If you forget your password:
1. Go to https://aka.ms/sspr (or click "Forgot password" on the sign-in page)
2. Enter your work email address
3. Complete the security verification
4. Create your new password
Before you can use SSPR, make sure your security info is up to date:
1. Go to https://aka.ms/mysecurityinfo
2. Sign in with your work account
3. Ensure you have at least two verification methods registered
This works 24/7, so you can reset your password anytime, even outside business hours.

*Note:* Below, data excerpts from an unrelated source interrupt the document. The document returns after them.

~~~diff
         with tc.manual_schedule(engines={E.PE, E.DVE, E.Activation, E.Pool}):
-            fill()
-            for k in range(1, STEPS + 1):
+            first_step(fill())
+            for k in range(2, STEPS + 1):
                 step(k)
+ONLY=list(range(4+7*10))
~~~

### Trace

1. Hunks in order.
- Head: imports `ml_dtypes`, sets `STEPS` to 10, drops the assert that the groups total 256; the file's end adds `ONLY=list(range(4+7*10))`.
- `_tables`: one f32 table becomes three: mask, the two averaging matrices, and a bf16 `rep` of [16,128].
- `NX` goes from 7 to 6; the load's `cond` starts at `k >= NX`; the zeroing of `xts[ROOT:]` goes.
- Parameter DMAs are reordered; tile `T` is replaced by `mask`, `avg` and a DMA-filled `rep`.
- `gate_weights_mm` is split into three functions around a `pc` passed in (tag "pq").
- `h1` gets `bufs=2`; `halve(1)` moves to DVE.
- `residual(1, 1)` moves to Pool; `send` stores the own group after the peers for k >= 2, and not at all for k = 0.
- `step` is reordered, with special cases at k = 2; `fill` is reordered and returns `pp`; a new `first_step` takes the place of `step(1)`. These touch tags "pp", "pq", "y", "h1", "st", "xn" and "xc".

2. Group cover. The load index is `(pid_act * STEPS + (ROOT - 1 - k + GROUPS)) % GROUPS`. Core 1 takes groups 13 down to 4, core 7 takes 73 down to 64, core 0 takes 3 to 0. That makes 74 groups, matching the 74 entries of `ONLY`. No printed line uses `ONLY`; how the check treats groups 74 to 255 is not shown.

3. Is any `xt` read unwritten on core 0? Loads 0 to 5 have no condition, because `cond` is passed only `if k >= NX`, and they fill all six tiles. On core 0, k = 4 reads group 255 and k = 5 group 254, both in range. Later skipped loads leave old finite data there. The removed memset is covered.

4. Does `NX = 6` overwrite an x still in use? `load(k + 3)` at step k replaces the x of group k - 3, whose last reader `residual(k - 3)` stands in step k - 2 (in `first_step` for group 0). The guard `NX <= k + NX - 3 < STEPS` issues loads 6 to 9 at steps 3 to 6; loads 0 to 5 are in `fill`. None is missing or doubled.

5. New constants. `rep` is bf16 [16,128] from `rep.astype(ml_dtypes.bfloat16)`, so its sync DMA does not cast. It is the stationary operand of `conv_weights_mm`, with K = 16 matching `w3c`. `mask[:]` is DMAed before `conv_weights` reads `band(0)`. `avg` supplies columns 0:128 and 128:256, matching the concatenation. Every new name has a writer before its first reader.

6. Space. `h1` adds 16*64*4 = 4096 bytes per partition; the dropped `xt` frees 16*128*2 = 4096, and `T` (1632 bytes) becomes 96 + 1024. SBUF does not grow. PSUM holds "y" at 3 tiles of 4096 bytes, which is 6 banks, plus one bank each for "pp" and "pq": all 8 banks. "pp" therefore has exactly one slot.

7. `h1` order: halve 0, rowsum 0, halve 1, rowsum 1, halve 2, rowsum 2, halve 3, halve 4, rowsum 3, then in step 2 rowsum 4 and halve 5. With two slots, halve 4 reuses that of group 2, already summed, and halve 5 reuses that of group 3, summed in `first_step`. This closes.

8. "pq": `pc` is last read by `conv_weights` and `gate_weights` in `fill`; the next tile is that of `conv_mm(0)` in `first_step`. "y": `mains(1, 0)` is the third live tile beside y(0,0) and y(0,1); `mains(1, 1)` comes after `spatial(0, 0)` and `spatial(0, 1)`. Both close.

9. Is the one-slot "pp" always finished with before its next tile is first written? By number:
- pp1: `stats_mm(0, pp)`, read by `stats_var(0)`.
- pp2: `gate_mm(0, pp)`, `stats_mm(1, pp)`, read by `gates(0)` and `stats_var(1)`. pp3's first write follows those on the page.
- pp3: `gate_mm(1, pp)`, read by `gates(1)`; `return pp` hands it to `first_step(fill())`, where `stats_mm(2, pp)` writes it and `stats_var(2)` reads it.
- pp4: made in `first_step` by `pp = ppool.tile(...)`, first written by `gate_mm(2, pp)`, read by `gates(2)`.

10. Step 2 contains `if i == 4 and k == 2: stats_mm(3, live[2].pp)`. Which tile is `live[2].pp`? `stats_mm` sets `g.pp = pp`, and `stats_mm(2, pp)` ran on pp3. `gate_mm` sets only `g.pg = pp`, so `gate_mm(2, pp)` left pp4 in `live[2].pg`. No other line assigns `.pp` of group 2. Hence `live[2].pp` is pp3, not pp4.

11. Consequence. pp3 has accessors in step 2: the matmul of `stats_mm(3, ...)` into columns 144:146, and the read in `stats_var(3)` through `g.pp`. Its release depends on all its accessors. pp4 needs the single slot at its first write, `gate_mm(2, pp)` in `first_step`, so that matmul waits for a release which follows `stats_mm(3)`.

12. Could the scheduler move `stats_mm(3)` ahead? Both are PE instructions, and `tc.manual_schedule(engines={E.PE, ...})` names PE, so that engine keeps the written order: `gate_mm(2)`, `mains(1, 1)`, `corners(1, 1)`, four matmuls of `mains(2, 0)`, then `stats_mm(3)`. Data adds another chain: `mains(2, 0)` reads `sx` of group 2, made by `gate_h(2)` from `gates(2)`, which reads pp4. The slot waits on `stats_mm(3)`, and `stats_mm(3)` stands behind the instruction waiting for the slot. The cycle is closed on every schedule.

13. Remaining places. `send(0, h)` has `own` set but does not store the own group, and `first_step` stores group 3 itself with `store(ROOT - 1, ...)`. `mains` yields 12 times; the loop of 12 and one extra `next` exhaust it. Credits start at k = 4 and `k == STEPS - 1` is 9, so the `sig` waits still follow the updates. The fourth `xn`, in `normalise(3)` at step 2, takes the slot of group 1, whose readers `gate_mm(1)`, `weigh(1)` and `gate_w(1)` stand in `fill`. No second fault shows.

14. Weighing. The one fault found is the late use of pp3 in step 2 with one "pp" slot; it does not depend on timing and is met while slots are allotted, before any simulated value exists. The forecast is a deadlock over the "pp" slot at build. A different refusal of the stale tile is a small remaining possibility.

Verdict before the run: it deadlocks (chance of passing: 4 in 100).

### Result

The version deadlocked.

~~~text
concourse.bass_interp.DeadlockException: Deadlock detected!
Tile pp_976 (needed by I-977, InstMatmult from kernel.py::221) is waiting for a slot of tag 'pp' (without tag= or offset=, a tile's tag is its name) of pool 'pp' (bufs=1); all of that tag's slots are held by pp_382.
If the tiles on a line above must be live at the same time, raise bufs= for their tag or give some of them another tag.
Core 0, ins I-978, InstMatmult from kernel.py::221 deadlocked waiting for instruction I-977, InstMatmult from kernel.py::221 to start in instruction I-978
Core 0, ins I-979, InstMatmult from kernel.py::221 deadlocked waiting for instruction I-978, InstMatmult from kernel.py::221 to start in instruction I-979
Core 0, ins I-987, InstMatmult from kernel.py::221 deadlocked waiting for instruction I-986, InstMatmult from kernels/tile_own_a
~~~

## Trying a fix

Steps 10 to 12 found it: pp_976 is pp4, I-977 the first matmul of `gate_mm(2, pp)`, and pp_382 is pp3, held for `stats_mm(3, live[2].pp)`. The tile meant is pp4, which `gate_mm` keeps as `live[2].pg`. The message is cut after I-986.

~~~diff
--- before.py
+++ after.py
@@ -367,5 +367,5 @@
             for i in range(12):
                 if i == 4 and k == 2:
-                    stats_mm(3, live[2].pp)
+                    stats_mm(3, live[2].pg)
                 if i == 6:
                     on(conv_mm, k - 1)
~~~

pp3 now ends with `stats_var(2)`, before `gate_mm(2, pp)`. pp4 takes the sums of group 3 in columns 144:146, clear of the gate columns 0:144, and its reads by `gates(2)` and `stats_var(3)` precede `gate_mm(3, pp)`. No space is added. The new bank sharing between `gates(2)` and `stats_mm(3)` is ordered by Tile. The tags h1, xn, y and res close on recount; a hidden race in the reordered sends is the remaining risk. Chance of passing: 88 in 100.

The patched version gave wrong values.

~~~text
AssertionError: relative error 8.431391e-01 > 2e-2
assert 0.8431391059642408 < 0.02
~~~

Need help? Contact IT support at [EMAIL/PHONE].
[IT Team]
Step 10: Monitor SSPR Usage
Navigation: Entra admin center > Protection > Password reset > Usage & insights
Monitor adoption and troubleshoot issues:
- Navigate to Protection > Password reset
- Click Usage & insights or Audit logs
Key Metrics to Track:
| Metric | What It Indicates |
|---|---|
| Registrations | Users setting up security info |
| Resets | Successful password resets |
| Failures | Issues requiring investigation |
| Unlock only | Account unlocks without reset |
Review Weekly During Rollout:
- Registration rate (goal: 100% of users)

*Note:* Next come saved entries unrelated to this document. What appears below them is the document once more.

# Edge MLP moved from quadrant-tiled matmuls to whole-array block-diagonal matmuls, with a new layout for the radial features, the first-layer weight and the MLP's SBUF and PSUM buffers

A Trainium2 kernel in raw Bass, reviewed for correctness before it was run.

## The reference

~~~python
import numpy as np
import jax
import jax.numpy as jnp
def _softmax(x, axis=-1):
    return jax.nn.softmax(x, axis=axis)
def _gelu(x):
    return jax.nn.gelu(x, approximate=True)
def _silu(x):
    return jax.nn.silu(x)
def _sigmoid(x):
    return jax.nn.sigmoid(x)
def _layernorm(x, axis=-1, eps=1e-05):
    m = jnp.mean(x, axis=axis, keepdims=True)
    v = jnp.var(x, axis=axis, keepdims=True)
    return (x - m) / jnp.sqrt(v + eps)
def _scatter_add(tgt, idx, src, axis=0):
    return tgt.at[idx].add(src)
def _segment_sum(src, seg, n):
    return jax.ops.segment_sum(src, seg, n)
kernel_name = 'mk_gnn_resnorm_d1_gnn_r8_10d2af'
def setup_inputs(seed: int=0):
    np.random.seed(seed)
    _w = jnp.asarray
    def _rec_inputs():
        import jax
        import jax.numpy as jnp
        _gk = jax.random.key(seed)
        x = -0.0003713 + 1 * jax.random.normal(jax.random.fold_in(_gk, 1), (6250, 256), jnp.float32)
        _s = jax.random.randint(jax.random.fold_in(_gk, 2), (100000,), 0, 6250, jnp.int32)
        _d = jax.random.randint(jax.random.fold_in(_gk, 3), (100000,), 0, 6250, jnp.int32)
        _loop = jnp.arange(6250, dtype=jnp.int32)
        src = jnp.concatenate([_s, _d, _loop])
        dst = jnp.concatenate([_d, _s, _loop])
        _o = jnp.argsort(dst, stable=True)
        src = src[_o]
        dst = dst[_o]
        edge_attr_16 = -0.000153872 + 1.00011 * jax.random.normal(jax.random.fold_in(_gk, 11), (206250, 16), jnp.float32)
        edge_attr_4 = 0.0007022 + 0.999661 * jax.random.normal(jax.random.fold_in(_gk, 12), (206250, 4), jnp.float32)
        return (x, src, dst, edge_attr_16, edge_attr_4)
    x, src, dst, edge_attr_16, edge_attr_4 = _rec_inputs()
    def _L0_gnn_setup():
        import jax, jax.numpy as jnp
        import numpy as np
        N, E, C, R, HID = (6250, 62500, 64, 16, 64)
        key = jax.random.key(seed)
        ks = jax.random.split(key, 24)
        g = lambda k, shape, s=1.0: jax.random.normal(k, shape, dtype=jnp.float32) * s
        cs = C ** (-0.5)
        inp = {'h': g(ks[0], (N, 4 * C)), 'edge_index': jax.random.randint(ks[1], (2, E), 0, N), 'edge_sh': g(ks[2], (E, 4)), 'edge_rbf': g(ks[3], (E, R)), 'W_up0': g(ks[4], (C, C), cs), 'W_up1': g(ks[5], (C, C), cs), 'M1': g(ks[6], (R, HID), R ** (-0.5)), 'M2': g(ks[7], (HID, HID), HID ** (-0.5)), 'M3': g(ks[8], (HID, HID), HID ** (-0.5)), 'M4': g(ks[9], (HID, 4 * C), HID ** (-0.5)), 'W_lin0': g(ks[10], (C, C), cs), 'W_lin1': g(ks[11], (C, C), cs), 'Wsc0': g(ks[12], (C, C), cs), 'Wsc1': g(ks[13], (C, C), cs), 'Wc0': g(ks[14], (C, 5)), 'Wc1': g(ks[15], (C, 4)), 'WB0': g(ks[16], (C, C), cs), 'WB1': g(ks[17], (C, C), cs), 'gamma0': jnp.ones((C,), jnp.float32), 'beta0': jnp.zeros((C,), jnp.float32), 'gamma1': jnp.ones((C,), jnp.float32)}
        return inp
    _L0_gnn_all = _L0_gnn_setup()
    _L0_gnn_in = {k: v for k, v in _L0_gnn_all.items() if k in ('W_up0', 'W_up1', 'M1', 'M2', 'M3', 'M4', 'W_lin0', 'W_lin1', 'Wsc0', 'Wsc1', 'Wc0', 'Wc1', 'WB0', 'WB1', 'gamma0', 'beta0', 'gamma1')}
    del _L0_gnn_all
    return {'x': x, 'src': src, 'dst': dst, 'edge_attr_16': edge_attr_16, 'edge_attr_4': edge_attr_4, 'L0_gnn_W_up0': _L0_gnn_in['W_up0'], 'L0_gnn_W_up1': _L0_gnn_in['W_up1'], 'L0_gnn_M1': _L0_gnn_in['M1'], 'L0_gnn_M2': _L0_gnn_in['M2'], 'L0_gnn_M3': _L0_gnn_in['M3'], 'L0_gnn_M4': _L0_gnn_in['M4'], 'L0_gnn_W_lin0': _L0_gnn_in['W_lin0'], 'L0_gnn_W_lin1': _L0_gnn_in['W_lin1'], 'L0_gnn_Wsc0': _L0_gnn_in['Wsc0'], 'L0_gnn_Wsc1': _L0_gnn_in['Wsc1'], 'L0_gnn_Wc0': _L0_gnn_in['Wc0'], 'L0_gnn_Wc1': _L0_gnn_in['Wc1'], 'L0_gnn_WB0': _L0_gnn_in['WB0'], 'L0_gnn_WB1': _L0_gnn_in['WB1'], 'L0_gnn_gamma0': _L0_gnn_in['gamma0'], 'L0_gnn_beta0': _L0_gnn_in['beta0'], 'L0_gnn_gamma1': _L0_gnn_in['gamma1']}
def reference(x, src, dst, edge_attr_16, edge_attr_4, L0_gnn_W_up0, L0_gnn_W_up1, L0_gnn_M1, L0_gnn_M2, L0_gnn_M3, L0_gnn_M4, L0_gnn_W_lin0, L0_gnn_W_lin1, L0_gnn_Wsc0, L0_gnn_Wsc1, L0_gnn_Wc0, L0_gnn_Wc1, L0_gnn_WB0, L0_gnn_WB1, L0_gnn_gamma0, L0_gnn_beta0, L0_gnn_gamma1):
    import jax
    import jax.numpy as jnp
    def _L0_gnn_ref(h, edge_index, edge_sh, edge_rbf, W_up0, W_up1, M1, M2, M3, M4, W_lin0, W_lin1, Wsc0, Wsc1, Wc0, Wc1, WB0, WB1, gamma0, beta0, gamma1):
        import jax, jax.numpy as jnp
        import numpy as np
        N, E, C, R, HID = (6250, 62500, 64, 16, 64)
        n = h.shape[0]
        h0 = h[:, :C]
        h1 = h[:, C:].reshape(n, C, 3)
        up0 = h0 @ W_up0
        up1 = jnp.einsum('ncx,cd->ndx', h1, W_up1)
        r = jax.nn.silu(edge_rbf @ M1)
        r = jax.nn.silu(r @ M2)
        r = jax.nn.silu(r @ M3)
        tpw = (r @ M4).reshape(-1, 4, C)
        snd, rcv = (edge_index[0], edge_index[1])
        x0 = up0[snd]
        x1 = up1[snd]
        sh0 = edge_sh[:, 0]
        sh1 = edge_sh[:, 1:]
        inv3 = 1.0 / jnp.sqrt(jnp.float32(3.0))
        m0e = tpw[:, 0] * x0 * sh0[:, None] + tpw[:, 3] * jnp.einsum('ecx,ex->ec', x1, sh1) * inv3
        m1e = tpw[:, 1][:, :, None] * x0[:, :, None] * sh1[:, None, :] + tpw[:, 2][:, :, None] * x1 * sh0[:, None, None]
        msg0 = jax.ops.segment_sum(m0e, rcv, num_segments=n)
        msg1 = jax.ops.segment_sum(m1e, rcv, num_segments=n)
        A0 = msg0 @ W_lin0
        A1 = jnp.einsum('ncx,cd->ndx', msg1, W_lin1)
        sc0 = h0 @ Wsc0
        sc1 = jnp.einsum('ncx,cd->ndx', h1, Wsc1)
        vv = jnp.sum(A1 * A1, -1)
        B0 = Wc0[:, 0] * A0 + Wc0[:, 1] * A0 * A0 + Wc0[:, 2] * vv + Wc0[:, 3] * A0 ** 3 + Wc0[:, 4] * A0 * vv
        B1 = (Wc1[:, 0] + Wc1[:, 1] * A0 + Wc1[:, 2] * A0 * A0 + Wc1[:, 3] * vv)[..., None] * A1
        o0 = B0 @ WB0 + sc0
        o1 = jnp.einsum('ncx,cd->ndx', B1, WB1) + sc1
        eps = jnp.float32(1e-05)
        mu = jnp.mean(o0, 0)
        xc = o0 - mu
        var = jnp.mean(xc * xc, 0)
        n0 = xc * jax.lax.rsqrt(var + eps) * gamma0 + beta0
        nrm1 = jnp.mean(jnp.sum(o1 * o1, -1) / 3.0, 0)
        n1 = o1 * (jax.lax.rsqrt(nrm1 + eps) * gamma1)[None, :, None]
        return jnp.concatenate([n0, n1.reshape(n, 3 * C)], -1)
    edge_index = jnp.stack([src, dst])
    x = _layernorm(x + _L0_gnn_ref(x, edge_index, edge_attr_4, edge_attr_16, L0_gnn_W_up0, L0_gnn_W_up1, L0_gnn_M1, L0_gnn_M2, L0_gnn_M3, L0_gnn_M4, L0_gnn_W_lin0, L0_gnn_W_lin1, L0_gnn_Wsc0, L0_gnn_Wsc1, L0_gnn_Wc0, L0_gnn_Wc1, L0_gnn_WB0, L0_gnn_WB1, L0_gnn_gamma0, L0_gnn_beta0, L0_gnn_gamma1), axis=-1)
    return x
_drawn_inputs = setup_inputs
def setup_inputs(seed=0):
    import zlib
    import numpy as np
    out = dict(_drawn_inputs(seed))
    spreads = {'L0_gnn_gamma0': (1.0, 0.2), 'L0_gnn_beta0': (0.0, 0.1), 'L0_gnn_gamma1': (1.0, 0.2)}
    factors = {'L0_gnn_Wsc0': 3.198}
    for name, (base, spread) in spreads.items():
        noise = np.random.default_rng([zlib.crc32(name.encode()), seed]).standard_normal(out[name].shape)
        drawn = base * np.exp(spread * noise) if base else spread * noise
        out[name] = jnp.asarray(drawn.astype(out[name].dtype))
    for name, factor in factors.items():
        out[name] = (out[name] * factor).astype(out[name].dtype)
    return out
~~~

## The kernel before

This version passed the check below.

- Reset success rate (should be >95%)
- Top failure reasons
- Help desk ticket reduction
Verification Checklist
After enabling SSPR, verify:
- SSPR is enabled for all users (or selected groups if piloting)

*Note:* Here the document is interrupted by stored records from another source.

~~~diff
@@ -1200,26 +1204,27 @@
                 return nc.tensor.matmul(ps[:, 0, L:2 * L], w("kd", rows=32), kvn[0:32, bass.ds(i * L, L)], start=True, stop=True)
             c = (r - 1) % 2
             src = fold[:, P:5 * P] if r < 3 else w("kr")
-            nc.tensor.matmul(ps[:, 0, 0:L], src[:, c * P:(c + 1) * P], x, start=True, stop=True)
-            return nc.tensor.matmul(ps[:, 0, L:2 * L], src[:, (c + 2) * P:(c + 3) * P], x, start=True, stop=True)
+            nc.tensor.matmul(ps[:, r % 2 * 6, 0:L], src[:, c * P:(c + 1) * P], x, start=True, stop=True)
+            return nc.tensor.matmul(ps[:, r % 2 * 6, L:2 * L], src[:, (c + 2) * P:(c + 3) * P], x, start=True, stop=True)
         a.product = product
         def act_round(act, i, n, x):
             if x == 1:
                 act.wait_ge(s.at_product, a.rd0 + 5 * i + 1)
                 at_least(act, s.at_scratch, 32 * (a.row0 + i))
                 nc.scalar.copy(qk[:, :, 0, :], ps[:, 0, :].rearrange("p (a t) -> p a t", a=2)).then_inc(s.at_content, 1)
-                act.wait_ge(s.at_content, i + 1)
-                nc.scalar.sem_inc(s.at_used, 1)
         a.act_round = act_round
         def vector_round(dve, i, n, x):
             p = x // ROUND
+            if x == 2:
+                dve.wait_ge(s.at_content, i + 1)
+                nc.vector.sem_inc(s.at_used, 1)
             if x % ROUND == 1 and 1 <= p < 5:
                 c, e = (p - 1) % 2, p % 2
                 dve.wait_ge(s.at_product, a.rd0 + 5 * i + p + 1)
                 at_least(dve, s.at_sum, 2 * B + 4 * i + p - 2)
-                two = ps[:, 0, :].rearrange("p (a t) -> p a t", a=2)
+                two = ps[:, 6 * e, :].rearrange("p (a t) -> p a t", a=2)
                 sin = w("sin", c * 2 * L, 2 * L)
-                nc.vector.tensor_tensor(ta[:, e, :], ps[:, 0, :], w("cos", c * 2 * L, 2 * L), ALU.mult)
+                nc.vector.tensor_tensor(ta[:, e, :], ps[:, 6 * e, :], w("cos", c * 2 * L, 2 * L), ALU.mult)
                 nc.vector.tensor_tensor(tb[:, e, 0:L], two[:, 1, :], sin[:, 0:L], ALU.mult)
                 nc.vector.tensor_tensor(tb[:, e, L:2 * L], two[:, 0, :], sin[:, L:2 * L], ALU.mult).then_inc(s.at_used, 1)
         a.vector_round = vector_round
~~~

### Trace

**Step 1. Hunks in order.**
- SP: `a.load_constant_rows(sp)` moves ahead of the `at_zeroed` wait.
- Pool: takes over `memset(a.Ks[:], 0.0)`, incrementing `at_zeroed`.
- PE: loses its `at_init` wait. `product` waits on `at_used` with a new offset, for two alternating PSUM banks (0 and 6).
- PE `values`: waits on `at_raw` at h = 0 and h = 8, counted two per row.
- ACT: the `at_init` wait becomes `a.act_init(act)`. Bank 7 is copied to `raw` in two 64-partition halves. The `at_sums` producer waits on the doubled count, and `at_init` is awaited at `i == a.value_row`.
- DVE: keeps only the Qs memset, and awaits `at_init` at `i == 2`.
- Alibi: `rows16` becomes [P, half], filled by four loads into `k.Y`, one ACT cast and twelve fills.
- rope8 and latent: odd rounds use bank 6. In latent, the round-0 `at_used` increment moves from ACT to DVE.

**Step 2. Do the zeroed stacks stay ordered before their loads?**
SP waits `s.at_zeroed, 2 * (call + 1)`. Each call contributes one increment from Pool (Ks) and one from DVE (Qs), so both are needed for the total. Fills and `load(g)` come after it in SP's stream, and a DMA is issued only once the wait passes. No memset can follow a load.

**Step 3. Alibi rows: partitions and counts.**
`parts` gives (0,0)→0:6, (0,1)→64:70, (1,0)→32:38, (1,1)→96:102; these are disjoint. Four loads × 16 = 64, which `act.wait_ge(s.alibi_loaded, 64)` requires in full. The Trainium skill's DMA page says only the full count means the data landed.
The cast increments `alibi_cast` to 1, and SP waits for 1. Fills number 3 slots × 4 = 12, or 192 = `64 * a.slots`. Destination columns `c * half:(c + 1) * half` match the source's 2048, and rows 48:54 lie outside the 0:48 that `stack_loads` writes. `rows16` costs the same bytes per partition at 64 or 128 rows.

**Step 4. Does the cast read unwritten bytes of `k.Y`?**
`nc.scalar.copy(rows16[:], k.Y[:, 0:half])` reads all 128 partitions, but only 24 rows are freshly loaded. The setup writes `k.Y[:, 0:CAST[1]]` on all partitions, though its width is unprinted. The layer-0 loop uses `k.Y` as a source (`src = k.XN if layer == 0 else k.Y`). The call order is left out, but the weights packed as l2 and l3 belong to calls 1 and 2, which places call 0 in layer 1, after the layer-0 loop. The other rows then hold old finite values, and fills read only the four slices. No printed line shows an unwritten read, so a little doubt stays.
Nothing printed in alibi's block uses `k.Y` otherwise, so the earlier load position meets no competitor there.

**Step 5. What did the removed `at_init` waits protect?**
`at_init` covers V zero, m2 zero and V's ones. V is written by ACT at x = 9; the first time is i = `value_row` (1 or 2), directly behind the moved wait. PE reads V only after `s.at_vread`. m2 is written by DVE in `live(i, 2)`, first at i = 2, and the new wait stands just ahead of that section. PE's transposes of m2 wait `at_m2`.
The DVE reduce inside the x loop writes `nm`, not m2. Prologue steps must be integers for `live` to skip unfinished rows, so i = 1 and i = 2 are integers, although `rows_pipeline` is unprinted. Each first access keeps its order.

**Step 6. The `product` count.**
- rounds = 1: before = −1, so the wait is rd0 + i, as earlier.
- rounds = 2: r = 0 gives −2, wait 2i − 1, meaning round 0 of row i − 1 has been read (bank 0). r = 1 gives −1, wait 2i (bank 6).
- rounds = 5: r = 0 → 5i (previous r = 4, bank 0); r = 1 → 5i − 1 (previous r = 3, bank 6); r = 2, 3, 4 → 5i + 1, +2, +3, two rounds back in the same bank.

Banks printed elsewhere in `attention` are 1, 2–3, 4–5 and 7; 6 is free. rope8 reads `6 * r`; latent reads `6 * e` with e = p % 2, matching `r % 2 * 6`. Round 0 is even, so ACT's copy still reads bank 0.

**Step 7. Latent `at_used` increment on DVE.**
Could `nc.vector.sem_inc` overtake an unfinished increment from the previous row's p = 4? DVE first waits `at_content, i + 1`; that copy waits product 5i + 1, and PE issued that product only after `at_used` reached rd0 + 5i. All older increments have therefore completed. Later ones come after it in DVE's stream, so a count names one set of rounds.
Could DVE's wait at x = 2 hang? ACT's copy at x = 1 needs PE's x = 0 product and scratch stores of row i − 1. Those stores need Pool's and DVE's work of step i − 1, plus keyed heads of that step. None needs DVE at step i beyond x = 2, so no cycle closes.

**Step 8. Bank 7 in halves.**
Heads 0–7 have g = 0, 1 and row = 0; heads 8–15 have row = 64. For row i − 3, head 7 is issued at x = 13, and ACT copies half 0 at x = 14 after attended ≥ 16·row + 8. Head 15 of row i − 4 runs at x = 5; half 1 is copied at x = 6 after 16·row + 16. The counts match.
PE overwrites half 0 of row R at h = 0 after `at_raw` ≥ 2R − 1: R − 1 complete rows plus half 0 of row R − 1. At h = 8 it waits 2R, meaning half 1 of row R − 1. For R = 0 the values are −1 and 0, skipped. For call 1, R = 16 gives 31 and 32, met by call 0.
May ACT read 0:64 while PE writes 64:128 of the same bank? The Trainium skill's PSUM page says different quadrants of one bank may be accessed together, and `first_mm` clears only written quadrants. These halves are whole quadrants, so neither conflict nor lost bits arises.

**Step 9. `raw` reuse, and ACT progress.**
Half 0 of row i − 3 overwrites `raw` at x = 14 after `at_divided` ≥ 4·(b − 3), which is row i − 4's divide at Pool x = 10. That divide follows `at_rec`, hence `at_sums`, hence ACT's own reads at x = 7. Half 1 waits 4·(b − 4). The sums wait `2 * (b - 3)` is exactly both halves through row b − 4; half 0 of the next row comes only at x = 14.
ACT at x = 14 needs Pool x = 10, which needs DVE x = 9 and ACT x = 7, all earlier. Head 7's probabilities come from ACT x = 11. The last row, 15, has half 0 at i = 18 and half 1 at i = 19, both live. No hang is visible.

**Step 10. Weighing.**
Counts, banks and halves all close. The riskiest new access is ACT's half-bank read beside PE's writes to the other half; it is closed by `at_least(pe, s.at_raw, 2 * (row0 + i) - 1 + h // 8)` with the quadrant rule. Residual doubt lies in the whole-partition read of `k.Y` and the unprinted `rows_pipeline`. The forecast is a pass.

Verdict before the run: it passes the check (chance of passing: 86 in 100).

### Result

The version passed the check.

- At least 2 authentication methods are required
- Recommended methods are enabled (Authenticator, Email, SMS)
- Security questions are disabled
- User notification on password reset is enabled
- Admin notification for admin resets is enabled
- Combined registration is enabled
- Password writeback is working (if hybrid)
- Users have been notified about SSPR
- Help desk is prepared for SSPR-related questions
- Usage monitoring is in place
Troubleshooting
"Password reset is not enabled for your organization"
Problem: User sees this message when trying to reset password
Solutions:
- Verify SSPR is enabled (Protection > Password reset > Properties)
- If using "Selected," verify the user is in the enabled group
- Verify the user has the required license (P1/P2)
- Check if the user is a guest (guests may need separate configuration)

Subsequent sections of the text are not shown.